Theatre and Digital-Analogue Realities
Digitisation has brought about comprehensive transformation processes within society. These have in turn produced different behaviours and ways of perceiving things, influenced forms of work and educational processes and enabled new forms of social participation. Theatre work faces the challenge of finding its place in the post-digital present so that it can play an active role in shaping digital change.
Digitisation doesn’t just imply a technological shift, but has also changed means of communication, forming of perception and ways of seeing things. It is essential to reflect on this comprehensive cultural shift in suitable fashion in relation to its effects on society.

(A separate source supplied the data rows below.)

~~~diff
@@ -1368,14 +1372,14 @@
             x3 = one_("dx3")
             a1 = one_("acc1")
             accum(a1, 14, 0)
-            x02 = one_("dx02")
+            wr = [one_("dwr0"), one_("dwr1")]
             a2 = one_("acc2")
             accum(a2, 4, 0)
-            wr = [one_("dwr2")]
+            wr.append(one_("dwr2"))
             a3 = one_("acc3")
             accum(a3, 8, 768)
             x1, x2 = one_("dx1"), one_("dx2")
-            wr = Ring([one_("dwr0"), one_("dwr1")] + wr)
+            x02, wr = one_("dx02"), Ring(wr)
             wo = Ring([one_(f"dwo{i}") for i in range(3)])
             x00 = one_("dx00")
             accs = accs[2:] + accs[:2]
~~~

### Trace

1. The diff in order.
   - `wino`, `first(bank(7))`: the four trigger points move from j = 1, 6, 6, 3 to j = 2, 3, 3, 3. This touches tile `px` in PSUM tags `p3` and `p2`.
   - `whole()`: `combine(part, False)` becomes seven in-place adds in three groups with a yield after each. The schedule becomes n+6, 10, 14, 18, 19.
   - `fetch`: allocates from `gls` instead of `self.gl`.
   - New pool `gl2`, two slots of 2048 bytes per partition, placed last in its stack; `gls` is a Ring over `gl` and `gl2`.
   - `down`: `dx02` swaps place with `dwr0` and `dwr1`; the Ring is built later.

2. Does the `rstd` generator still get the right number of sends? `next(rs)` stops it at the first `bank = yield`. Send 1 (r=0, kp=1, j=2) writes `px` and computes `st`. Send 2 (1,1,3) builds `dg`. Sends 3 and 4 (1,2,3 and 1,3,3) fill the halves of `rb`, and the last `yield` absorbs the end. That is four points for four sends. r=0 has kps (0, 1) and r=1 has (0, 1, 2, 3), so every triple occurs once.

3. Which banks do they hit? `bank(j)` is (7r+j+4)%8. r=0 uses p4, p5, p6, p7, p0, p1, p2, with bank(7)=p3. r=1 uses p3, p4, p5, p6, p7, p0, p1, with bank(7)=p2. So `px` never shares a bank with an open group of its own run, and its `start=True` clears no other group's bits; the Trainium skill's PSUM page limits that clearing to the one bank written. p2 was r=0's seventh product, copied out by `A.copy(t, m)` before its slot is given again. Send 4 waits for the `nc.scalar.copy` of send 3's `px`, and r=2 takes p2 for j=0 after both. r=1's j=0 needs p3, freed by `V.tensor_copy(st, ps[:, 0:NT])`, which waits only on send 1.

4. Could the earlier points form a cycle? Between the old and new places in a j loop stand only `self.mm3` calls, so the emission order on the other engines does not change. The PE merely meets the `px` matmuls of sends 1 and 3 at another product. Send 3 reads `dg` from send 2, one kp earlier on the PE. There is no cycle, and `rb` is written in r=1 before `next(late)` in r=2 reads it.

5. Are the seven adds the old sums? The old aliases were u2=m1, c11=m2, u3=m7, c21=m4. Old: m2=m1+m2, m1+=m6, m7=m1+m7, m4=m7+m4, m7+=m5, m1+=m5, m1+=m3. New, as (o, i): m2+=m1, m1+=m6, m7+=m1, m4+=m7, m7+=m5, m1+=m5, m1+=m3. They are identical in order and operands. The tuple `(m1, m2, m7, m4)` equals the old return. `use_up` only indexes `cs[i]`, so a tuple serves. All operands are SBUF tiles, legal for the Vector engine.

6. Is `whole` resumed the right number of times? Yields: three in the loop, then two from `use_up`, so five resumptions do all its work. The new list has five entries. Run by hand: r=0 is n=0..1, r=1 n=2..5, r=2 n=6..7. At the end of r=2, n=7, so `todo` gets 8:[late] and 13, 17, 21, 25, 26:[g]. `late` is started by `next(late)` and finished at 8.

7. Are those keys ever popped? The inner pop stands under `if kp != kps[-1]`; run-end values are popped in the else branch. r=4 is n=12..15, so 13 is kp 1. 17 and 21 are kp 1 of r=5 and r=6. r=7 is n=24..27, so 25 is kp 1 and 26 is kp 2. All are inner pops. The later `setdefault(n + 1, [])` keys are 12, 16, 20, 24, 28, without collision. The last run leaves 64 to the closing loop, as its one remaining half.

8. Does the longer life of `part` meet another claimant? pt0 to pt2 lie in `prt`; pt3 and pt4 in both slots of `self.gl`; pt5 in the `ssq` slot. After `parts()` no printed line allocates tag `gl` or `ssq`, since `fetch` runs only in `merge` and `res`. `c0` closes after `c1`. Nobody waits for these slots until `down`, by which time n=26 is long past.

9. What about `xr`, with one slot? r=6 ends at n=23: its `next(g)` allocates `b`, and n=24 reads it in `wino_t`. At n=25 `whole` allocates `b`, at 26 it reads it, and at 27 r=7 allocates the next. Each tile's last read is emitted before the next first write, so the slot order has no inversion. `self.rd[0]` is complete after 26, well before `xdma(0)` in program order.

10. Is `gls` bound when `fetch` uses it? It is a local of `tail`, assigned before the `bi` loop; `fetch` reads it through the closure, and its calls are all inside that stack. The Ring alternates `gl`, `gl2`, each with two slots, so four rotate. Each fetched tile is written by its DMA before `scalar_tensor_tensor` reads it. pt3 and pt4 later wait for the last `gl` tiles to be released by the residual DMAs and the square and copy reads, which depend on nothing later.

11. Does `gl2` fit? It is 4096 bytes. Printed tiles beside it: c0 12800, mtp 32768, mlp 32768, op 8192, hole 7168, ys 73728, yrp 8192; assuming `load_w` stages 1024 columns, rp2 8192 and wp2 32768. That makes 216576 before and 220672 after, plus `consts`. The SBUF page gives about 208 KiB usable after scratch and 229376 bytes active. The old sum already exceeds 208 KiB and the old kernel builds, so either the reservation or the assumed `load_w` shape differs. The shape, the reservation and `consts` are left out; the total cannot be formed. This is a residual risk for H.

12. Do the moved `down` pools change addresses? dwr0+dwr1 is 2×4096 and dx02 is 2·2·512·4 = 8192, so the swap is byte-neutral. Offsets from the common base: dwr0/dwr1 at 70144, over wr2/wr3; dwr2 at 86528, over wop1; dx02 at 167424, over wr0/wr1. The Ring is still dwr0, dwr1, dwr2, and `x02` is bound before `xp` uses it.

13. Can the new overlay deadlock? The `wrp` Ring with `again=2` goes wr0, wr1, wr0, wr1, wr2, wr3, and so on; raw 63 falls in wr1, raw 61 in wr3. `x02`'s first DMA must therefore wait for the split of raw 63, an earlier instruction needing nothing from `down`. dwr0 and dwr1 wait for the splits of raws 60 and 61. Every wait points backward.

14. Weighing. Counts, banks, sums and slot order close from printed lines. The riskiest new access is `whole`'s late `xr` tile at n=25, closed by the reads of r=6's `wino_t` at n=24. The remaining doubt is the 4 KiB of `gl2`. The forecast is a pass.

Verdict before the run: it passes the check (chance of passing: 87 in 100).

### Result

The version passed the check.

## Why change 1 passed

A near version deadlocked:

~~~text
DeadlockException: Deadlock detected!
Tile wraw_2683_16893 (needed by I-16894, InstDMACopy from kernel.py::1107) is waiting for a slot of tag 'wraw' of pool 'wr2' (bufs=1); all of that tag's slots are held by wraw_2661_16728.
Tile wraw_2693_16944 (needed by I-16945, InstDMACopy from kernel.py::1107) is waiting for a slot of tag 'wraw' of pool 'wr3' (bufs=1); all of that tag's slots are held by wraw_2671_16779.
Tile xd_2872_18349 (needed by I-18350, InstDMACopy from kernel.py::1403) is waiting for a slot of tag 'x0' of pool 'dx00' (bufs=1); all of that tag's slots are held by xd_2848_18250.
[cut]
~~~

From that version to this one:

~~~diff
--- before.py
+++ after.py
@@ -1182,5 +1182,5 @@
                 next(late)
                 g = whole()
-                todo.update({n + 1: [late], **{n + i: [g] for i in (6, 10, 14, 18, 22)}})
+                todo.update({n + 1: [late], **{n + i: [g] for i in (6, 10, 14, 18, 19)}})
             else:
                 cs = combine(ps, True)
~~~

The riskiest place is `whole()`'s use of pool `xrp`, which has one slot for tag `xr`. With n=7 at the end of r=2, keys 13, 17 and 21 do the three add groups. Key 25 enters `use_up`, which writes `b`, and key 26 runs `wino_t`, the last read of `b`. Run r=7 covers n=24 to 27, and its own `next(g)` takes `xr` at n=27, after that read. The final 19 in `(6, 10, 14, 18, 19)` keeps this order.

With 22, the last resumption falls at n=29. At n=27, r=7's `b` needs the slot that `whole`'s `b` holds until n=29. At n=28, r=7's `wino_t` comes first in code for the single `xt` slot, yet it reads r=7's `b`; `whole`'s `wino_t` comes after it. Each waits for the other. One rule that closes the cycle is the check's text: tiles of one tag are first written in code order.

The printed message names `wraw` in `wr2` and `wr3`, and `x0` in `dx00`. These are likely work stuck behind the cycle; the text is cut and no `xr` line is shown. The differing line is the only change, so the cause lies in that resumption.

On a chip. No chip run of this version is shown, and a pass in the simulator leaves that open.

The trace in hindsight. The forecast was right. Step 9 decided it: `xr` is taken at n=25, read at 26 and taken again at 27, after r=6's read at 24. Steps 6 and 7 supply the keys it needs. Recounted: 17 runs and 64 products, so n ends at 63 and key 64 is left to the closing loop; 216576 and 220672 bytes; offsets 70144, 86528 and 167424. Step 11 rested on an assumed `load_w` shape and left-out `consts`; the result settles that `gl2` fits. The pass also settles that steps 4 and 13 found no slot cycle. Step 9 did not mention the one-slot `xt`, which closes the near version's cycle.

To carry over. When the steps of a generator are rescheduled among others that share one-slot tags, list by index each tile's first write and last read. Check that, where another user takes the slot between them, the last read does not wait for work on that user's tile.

Theatre work with children and young people creates spaces for discussion in which digitisation and its effects on social contexts can be negotiated. What does digitisation mean for how we live together? How do algorithms direct our attention and thus influence our behaviour?
Digital technologies such as free apps and tools open up new aesthetic possibilities. In addition, new forms of access can be created via digital formats. How can barriers be removed so that participation in digital space can succeed? What technical knowledge do those producing theatre need to shape the digital-analogue present in theatrical terms together with children and young people? In order to tap into the potential of digitisation for theatre work and to shape these shifts in active fashion, a critical discourse about their effects on aesthetic theatre practice must be triggered, interdisciplinary collaborations established and structures given proper qualification.